No doubt there are potential investments for distressed buyers sitting on many community banks' balance sheets, Webb says. "These banks typically hold land loans and small construction loans." In the process, though, many community banks would go under. Plus, developers that have come to rely on community banks since the demise of the conduit market would feel the finance gap pinch even harder.
However, the tide appears to be turning against the community banks, as a number of new trends emerge. For instance, community banks are finding themselves competing with the same players that used to steamroll them in the halcyon days-players that have been made healthy thanks to government intervention, says Dan Gorczycki, managing director of Savills US in New York City.
"The bigger banks that borrowed from the Fed were supposed to lend with that money. Instead, they put it in the stock market and made record earnings," he says. "But the community banks didn't have the same luxury because they don't have trading departments or the expertise to do that in house. So they don't have the '09 earnings that the large banks have had."
Gorczycki continues, "Now these larger banks-and the conduits and life insurance companies-are getting back into lending again, maybe not at the same rate they did in 2007, but they are getting back in." Real estate borrowers are taking the best deals back to their old sources and leaving the pickings from the community banks.
"Suddenly no one wants to do recourse anymore," Gorczycki says. "We are moving back to the old days where the community banks are limping along with their legacy portfolios."
These same trends are making their impact felt with government policy. Whether it has been made official or not, the PPIP program-at least for its legacy loans-is dead or dormant, says Ira Bergstein, principal of Fort Lee, NJ based Palisades Financial, an alternative commercial real estate lender and fund operator. "The banks, many of them community institutions, didn't want the price discovery," he says.
Because community banks aren't able to mark their loans to market, they instead reserve capital against them. But they have been concerned that if they put a distressed loan out for bid from a PPIP fund, regulators would come along and see that the bank could have gotten 60 cents on the dollar for that loan, even if the deal hadn't gone through, Bergstein explains.
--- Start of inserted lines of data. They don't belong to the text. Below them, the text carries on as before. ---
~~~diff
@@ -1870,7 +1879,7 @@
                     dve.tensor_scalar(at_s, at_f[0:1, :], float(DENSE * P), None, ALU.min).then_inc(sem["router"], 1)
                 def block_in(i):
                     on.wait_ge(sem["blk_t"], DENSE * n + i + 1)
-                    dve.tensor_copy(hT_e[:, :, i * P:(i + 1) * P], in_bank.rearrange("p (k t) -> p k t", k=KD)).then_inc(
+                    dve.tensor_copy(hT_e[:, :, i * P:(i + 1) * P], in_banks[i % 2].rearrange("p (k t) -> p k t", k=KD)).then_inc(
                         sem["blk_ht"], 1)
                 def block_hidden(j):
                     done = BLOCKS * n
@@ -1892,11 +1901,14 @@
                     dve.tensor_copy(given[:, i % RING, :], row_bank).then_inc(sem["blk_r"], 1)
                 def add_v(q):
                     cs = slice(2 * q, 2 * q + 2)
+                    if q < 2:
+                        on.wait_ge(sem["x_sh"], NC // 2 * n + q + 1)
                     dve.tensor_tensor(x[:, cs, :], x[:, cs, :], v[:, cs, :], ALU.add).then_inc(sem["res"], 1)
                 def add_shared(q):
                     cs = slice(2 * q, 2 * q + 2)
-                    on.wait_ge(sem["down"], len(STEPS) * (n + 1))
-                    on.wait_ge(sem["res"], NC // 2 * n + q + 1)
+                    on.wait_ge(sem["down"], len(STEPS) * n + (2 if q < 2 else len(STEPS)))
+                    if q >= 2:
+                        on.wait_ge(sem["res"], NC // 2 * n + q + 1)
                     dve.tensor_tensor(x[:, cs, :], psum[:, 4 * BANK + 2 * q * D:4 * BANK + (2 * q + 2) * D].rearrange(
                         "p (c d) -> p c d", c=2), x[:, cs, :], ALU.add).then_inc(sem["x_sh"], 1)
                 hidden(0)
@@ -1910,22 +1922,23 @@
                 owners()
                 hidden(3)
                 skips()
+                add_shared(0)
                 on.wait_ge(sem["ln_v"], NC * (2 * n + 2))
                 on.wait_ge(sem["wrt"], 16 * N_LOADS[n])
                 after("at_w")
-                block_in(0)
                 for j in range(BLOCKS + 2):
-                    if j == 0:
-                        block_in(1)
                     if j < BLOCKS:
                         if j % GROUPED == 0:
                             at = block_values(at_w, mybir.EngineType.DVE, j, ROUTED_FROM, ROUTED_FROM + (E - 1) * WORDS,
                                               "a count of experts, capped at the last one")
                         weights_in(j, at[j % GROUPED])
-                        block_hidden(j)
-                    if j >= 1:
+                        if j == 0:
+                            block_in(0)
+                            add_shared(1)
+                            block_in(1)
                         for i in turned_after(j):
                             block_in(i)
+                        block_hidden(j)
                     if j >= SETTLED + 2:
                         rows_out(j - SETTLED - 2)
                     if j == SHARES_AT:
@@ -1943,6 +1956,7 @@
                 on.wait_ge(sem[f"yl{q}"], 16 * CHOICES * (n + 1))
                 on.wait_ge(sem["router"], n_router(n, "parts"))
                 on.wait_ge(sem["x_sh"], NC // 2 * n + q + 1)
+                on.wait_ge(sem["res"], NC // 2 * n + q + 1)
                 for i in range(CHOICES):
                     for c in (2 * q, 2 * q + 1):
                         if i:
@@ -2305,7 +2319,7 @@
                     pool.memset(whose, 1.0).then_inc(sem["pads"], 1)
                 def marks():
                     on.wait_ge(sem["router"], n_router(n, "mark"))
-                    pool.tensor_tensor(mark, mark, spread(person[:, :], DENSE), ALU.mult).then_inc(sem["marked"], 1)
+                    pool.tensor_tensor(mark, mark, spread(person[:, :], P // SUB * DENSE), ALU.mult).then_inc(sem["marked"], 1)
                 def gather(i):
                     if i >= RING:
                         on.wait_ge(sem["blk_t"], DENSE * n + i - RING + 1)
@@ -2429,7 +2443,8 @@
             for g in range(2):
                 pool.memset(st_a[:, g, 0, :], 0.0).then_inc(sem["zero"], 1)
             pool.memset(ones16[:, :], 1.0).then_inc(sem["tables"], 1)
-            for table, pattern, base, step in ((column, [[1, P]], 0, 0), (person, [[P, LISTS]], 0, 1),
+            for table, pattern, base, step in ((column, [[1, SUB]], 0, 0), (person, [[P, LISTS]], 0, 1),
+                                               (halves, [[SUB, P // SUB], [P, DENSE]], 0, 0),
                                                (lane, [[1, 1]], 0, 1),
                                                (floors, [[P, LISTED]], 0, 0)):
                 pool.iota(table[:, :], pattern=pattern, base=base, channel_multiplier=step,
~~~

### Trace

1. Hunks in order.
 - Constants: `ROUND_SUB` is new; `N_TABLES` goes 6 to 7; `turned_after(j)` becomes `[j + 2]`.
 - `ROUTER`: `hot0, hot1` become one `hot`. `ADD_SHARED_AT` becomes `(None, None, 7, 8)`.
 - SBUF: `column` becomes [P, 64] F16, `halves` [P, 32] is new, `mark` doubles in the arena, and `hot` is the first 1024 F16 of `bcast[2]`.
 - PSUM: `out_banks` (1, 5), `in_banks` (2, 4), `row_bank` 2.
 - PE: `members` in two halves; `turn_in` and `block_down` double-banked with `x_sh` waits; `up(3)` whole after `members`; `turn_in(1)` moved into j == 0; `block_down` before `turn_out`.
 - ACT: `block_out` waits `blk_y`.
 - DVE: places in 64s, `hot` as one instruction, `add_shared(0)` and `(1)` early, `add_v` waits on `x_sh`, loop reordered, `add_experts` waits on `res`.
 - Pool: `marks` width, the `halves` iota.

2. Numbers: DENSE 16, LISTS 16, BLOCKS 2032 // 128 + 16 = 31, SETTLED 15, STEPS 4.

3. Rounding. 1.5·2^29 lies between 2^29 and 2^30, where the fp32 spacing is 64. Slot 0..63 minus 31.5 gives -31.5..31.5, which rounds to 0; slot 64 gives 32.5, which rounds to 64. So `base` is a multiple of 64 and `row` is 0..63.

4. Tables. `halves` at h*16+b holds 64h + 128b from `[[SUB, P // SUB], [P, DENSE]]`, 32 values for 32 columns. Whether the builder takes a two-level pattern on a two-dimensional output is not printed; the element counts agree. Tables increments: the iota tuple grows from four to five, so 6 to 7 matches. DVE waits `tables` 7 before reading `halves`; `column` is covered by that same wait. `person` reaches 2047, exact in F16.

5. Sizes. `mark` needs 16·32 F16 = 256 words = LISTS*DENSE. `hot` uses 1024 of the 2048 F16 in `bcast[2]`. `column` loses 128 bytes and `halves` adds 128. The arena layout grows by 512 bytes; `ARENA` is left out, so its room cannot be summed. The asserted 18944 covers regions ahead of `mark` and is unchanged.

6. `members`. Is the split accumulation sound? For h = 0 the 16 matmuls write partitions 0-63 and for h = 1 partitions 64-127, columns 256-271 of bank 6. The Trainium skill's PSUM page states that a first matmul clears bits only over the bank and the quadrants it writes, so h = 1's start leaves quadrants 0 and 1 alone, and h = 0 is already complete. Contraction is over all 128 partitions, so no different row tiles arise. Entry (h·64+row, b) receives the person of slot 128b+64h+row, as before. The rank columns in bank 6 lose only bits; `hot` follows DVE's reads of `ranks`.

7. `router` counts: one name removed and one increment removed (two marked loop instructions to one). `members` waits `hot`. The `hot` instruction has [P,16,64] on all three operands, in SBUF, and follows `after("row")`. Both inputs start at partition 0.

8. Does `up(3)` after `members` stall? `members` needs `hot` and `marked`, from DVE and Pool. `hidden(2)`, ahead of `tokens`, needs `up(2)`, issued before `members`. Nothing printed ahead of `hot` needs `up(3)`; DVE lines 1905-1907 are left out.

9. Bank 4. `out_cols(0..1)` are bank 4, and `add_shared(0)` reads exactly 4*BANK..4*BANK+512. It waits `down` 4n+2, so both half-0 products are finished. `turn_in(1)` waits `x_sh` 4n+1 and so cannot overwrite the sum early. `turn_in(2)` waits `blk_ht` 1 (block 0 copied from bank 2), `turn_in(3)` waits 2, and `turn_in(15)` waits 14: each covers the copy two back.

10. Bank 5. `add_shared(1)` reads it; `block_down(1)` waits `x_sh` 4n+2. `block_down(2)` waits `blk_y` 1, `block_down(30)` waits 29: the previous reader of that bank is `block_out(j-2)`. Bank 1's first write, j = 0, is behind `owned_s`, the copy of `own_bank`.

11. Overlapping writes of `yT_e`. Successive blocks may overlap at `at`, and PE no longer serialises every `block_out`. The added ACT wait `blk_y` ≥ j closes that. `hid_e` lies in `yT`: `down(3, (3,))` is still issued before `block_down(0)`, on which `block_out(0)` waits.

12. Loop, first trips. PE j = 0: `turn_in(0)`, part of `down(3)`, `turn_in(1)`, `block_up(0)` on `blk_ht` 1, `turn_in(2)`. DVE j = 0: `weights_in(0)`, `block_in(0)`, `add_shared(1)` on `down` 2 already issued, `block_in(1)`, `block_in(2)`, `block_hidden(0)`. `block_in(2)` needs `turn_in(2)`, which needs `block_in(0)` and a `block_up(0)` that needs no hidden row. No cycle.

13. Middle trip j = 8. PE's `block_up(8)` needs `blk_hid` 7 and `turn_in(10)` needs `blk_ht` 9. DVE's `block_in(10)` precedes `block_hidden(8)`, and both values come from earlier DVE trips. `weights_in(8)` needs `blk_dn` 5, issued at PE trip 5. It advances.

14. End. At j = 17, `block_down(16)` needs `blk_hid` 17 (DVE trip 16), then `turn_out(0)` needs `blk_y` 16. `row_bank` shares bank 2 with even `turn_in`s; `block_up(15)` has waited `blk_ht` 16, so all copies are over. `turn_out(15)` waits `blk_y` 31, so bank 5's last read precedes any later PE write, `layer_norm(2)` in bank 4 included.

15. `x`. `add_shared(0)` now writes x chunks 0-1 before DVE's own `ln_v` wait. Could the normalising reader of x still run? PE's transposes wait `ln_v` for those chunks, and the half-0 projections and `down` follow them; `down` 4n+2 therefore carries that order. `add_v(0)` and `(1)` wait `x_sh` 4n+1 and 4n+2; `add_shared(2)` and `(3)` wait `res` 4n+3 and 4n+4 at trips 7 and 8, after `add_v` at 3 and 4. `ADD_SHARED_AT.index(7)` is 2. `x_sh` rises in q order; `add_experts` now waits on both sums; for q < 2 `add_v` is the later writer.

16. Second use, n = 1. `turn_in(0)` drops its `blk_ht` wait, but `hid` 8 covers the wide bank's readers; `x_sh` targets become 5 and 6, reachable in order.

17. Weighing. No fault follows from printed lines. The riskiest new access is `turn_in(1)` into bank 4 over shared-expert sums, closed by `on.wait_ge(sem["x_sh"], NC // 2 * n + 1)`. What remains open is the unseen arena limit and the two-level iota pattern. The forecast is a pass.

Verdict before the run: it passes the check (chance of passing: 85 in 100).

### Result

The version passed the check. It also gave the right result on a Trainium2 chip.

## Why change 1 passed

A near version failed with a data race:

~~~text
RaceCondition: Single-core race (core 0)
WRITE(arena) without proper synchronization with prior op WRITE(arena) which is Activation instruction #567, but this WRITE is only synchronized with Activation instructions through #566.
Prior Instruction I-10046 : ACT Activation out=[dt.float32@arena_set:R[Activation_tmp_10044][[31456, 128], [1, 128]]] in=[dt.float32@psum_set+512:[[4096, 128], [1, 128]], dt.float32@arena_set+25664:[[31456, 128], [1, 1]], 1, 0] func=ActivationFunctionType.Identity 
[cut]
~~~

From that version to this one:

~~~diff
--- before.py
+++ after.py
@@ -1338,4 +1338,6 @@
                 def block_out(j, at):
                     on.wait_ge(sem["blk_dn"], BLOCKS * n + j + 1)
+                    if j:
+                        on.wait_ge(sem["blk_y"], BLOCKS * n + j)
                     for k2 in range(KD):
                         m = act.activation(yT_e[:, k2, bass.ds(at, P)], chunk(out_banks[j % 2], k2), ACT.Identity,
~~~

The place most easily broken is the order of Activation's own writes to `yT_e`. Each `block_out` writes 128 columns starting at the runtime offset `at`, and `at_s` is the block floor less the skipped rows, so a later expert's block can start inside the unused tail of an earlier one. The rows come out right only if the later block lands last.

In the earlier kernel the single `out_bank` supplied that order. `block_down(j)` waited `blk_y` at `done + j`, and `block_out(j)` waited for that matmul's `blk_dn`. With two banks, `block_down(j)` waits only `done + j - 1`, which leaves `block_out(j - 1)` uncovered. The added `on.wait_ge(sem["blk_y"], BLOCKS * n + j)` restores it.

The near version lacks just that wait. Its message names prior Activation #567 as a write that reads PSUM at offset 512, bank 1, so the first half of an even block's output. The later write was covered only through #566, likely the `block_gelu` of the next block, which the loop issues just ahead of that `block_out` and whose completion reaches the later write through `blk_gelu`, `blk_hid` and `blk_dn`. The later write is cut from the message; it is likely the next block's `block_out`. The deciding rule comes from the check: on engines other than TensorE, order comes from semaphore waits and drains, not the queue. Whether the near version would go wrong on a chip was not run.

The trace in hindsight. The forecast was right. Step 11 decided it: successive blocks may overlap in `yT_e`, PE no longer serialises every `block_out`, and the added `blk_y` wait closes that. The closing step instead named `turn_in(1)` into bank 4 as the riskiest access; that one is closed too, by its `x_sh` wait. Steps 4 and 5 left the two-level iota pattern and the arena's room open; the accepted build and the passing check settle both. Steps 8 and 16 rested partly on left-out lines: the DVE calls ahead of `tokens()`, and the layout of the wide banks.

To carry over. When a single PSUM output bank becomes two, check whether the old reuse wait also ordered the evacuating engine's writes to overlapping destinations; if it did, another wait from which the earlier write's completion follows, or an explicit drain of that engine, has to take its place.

That would make the loan valuation "official" in the eyes of the regulator. Conversely, if there is no bid for the asset, loans can't be acknowledged as being distressed. "Community banks just can't afford that right now," Bergstein says. "They need time to rebuild profits to soften the blow when they do write down the loans." On the other hand, the real estate industry can't afford the status quo much longer either, he continues. "What the government needs to do is give incentives to banks to sell off those loans and assure them that we won't penalize them and that it won't affect their capital."